Deny   S-1-5-21-...-1028 (bob)           FILE_READ_DATA
Allow  S-1-5-21-...-513  (Domain Users)  FILE_READ_DATA

AccessCheck encounters the deny first and blocks Bob's read access. The later allow for Domain Users is never reached for Bob.

If the order were reversed — allow first, deny second — Bob would be granted access before the deny was ever evaluated. Ordering is not a suggestion. It determines the result.

SACL: audit and integrity

The SACL is independent of the DACL. It controls two things:

Audit ACEs define what generates audit events. An audit ACE can trigger on successful access, failed access, or both. For example: "Generate an audit event whenever anyone in the Administrators group accesses this object" or "Generate an audit event whenever a write attempt is denied."

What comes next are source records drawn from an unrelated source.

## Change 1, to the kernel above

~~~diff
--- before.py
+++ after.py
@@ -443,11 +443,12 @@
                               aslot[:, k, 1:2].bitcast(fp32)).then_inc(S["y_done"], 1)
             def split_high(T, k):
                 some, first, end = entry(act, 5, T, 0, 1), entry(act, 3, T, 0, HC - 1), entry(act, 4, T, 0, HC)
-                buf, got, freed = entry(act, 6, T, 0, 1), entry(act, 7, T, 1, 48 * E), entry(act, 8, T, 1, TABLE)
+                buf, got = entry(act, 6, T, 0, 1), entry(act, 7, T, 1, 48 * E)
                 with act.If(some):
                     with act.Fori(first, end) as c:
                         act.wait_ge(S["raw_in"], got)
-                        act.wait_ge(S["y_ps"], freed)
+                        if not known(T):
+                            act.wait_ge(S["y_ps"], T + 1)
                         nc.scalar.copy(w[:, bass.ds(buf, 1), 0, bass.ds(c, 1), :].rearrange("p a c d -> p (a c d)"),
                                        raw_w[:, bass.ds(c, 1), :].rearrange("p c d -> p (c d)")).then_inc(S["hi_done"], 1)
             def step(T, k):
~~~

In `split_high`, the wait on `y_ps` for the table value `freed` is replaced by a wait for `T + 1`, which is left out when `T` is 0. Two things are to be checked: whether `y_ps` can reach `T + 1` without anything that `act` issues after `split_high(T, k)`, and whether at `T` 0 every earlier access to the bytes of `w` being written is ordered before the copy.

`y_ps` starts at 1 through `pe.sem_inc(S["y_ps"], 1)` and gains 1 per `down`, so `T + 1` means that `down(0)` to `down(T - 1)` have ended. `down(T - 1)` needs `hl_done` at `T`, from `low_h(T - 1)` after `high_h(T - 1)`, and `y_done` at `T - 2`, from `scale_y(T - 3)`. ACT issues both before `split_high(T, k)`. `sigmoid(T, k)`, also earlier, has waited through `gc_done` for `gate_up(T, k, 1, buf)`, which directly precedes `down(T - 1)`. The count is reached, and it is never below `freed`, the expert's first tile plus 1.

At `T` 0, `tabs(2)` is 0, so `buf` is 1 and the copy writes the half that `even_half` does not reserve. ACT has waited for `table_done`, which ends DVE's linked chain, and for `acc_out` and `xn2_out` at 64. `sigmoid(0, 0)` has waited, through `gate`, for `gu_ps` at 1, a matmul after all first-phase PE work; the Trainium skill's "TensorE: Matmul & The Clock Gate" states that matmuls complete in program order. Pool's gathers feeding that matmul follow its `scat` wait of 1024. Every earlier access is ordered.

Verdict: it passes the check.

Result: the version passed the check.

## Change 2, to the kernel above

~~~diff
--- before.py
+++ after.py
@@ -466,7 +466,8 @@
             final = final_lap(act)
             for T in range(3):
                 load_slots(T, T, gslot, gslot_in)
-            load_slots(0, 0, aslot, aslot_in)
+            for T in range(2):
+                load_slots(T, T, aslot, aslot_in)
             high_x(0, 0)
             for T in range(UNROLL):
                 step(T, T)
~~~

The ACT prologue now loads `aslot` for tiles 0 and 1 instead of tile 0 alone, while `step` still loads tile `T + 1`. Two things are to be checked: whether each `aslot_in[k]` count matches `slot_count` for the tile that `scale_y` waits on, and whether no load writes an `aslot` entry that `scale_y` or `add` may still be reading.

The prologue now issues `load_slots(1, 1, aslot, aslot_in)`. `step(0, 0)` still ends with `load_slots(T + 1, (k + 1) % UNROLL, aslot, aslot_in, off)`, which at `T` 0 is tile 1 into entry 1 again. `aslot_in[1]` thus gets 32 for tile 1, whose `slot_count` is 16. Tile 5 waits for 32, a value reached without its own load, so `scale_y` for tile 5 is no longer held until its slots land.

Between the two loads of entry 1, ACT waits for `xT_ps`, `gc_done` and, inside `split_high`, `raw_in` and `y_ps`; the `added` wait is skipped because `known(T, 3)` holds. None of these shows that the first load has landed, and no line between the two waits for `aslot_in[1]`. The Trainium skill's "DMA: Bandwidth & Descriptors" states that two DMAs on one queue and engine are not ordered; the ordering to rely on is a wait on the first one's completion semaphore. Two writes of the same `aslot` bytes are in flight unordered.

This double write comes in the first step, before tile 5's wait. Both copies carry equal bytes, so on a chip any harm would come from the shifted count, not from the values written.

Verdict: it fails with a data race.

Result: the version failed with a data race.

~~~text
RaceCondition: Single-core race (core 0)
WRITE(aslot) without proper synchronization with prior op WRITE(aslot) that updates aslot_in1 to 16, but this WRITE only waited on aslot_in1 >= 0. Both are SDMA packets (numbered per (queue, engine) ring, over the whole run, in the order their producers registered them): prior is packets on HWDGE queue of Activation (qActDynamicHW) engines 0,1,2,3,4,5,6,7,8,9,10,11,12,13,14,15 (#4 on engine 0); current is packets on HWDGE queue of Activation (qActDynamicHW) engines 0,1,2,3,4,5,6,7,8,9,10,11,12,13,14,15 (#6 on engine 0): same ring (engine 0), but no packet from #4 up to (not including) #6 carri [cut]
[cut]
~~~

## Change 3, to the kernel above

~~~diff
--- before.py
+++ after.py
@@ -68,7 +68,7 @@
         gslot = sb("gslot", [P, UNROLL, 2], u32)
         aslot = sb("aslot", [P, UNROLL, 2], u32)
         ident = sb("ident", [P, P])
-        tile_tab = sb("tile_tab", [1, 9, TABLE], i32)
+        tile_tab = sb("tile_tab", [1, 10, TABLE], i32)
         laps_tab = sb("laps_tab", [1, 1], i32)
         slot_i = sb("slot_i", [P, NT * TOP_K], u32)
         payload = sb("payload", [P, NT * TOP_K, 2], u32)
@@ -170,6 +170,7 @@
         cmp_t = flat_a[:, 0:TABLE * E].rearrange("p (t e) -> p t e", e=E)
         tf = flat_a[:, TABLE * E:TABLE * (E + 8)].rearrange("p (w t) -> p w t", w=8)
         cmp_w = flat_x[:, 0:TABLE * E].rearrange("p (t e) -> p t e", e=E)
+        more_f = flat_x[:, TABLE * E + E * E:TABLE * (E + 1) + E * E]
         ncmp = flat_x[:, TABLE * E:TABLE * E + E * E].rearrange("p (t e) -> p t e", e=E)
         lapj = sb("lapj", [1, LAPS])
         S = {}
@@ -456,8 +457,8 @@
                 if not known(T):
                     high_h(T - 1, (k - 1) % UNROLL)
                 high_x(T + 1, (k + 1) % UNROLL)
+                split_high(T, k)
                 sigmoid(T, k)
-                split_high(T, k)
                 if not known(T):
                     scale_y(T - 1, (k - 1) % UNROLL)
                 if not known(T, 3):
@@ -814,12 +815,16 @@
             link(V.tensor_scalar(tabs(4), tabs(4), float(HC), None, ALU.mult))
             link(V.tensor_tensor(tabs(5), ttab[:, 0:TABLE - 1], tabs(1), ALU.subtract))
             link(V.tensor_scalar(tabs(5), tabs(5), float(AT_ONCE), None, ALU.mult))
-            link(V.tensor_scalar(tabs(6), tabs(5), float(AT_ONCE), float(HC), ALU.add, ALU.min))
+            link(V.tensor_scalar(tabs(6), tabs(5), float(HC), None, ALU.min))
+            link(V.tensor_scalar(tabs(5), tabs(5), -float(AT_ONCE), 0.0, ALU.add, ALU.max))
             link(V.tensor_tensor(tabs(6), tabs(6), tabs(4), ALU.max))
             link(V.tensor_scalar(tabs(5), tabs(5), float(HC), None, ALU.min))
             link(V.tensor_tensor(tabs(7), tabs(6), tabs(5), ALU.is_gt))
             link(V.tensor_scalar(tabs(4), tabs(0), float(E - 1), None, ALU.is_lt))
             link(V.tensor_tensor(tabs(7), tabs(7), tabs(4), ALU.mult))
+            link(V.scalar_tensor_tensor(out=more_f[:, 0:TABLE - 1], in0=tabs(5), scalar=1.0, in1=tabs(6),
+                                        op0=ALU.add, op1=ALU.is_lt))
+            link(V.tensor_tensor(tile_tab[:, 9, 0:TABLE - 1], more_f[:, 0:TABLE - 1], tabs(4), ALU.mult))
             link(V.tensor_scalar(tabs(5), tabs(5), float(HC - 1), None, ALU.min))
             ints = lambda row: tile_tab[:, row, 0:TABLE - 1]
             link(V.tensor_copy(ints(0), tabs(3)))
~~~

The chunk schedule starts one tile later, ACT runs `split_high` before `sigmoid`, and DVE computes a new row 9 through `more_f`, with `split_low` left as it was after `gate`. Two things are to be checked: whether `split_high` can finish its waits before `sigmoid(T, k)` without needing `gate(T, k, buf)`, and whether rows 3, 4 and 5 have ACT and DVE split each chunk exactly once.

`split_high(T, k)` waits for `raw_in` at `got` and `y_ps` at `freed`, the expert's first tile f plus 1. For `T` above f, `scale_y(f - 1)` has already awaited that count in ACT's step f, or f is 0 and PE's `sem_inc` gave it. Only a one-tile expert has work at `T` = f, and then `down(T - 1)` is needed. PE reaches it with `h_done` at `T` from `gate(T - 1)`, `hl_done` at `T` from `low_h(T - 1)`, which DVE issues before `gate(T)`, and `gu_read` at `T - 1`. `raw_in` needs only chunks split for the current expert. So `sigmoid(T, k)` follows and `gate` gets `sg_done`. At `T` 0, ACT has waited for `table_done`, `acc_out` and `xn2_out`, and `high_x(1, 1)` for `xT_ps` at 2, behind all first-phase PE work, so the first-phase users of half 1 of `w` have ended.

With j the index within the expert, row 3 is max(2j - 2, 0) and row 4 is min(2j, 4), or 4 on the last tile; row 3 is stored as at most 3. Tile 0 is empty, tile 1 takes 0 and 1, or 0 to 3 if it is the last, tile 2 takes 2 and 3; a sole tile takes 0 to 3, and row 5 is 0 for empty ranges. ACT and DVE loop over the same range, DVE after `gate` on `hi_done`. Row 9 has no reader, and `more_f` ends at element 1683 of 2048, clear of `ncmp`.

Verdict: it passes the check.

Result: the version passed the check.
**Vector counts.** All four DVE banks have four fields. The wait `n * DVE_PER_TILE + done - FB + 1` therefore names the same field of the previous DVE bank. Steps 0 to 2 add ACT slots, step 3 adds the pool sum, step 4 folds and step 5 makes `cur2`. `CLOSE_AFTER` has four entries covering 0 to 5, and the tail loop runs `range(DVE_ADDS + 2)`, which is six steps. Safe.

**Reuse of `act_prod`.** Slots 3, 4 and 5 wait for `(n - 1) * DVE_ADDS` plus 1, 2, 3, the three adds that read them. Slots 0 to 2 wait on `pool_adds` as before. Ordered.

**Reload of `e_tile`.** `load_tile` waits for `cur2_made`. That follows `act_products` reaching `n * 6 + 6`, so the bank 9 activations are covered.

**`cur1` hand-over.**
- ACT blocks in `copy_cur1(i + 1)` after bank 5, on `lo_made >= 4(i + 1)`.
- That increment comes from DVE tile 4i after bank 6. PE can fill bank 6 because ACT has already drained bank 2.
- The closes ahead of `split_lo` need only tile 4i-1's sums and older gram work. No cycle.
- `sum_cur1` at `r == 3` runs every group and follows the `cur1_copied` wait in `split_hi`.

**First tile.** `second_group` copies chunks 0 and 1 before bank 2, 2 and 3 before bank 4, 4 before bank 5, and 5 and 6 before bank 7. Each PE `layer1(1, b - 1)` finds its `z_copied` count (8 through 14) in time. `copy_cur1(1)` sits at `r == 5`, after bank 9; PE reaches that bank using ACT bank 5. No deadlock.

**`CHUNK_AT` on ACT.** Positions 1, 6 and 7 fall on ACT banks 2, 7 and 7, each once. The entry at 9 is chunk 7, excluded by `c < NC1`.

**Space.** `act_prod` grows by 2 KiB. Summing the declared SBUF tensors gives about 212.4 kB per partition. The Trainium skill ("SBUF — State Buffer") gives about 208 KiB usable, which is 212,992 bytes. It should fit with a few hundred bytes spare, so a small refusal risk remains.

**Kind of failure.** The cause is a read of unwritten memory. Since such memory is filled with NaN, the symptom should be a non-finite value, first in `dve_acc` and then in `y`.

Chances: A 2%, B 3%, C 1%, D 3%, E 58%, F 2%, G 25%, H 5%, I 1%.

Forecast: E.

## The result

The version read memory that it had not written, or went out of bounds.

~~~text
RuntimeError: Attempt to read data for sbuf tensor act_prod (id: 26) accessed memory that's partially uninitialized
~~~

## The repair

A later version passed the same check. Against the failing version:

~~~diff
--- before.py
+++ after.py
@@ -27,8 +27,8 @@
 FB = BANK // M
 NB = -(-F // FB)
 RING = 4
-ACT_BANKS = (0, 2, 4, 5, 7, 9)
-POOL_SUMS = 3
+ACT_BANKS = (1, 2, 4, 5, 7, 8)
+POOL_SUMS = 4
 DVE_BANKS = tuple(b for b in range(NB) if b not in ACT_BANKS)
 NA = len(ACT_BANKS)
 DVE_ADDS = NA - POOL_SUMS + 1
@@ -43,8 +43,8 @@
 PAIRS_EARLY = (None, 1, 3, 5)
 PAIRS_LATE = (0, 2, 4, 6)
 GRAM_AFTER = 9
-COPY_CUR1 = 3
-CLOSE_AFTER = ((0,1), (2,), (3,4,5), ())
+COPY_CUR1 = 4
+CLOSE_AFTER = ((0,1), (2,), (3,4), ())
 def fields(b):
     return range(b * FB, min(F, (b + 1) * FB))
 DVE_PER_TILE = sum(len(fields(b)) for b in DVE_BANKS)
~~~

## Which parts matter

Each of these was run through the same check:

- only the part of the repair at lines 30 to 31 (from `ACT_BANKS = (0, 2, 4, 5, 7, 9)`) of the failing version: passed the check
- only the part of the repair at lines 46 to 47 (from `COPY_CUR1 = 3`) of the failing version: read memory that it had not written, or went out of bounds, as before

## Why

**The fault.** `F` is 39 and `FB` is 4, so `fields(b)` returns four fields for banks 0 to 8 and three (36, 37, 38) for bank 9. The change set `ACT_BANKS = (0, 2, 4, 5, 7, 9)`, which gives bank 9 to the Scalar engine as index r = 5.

Mandatory labels set a floor on the integrity level required to modify the object. If an object has a High integrity label, a process running at Medium integrity cannot write to it — regardless of what the DACL says. Integrity enforcement is evaluated before the DACL.

Modifying the SACL requires the SeSecurityPrivilege. This separates authority: object owners control who has access (the DACL), but system administrators control what gets audited and what integrity policy applies (the SACL).